No presente estudo, medimos a fadiga de forma multidimensional e encontramos correlação entre níveis de PCR e impactos da fadiga. Estudos anteriores mediram a fadiga de forma unidimensional e não conseguiram encontrar correlações significativas com marcadores inflamatórios.38,39 Esses estudos são controversos, e mais pesquisas são necessárias para investigar a relação entre concentrações séricas elevadas de marcadores inflamatórios e queixas subjetivas de fadiga.
Em contraste com os nossos resultados, foi relatado anteriormente que a fadiga correlaciona-se com o estágio do CP e o uso de quimioterapia.6,12 Como apenas 12% dos nossos pacientes estavam em quimioterapia no dia da avaliação, possivelmente nosso estudo não teve poder estatístico para detectar essa associação. Um efeito semelhante pode estar presente no que tange ao estadiamento do câncer.
Nossa amostra de pacientes com CP relatou maior intensidade de fadiga do que os pacientes do grupo controle. Ao compararmos o grupo CP com o de pacientes com outra doença crônica (grupo DCC), constatamos que as pontuações para “experiências de fadiga” foram semelhantes, embora as para “impactos da fadiga” tenham sido menores no primeiro grupo. Pacientes com doenças cardíacas apresentam restrições nas atividades de vida diária (conforme medido pela variável resumida “impactos da fadiga”); uma explicação para isso pode ser a de que pacientes com doenças cardíacas apresentam comprometimento da perfusão circulatória periférica e, consequentemente, redução do fornecimento de oxigênio e comprometimento da força muscular.
Uma das limitações de nosso estudo é o seu delineamento transversal; por isso, o mesmo não fornece nenhuma indicação da responsividade da EICF ao longo do tempo. Outra limitação é que os indivíduos foram recrutados em um único centro e podem diferir de pacientes com CP em tratamento em outros lugares. De maneira geral, mais pesquisas são necessárias para a compreensão da significância clínica atribuível aos relatos de fadiga dos pacientes.

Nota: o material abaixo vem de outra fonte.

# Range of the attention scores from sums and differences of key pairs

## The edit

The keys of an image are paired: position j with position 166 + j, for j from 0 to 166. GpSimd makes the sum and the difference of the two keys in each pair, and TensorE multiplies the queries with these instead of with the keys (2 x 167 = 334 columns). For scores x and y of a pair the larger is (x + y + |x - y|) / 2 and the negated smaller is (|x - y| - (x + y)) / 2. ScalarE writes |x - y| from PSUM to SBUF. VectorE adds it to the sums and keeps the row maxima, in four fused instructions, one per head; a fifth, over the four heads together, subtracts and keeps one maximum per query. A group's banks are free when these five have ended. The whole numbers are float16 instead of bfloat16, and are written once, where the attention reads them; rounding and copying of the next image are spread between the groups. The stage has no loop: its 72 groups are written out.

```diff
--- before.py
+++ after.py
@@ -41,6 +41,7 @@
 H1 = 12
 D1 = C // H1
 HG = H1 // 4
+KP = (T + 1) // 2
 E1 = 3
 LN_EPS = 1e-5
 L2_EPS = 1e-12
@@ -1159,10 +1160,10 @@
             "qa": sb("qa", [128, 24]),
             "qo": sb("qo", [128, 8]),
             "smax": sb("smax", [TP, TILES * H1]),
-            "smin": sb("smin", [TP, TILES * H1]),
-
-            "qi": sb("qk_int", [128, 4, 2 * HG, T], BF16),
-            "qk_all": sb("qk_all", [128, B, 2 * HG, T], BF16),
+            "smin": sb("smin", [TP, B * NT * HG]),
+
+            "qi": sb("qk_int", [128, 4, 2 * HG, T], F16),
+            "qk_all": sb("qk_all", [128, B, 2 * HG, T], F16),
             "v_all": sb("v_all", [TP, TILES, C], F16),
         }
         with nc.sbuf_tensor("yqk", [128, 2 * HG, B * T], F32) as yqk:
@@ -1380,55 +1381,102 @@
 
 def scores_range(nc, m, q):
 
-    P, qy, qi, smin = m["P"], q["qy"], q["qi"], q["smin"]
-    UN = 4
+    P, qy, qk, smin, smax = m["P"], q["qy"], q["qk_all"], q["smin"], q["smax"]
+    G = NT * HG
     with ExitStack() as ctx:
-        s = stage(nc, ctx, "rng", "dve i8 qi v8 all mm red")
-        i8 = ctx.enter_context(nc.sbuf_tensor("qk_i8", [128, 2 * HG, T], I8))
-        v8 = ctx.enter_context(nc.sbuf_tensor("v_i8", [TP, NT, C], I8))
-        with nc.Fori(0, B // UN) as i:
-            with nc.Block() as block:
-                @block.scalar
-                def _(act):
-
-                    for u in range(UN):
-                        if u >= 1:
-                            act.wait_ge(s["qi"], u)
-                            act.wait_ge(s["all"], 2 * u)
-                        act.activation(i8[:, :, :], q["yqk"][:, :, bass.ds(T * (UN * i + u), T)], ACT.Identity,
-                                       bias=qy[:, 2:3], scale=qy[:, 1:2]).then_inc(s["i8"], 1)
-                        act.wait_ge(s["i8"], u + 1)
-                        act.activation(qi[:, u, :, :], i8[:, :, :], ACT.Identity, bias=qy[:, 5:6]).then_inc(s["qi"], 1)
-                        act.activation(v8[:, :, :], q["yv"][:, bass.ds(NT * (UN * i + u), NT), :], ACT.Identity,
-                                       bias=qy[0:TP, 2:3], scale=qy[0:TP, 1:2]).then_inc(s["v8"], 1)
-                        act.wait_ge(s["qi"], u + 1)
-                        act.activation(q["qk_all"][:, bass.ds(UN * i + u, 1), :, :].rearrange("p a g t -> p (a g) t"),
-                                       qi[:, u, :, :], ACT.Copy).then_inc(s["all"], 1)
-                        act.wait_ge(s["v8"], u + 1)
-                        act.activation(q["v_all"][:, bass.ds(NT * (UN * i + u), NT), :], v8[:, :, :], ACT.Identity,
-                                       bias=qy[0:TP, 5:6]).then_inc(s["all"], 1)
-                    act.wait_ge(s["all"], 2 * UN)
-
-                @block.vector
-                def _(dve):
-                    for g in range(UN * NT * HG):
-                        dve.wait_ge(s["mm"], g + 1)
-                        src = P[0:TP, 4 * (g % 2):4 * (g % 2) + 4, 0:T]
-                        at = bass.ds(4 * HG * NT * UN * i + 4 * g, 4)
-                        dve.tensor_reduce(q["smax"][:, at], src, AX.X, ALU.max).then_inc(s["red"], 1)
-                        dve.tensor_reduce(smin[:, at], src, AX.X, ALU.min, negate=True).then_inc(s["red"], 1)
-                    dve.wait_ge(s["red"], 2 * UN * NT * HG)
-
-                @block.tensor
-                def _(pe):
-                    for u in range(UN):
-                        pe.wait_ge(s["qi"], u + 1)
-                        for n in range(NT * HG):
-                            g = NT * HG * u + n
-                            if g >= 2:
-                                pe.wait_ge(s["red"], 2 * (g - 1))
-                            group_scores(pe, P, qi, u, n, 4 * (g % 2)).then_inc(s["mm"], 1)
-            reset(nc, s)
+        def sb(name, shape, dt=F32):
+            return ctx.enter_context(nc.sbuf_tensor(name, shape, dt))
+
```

A força do estudo é o uso de uma medida mais abrangente de fadiga. A EICF fornece uma avaliação geral para uso em diversas situações médicas em que se deseje uma avaliação completa da fadiga. É importante medir a fadiga em pacientes com CP para o desenvolvimento de estratégias eficazes de manejo centradas no paciente, e também a melhora do funcionamento físico, qualidade de vida e saúde emocional/psicológica desses pacientes.
Em conclusão, o presente estudo apresenta evidências de que a versão brasileira da EICF é uma ferramenta confiável para medir a fadiga em pacientes com CP.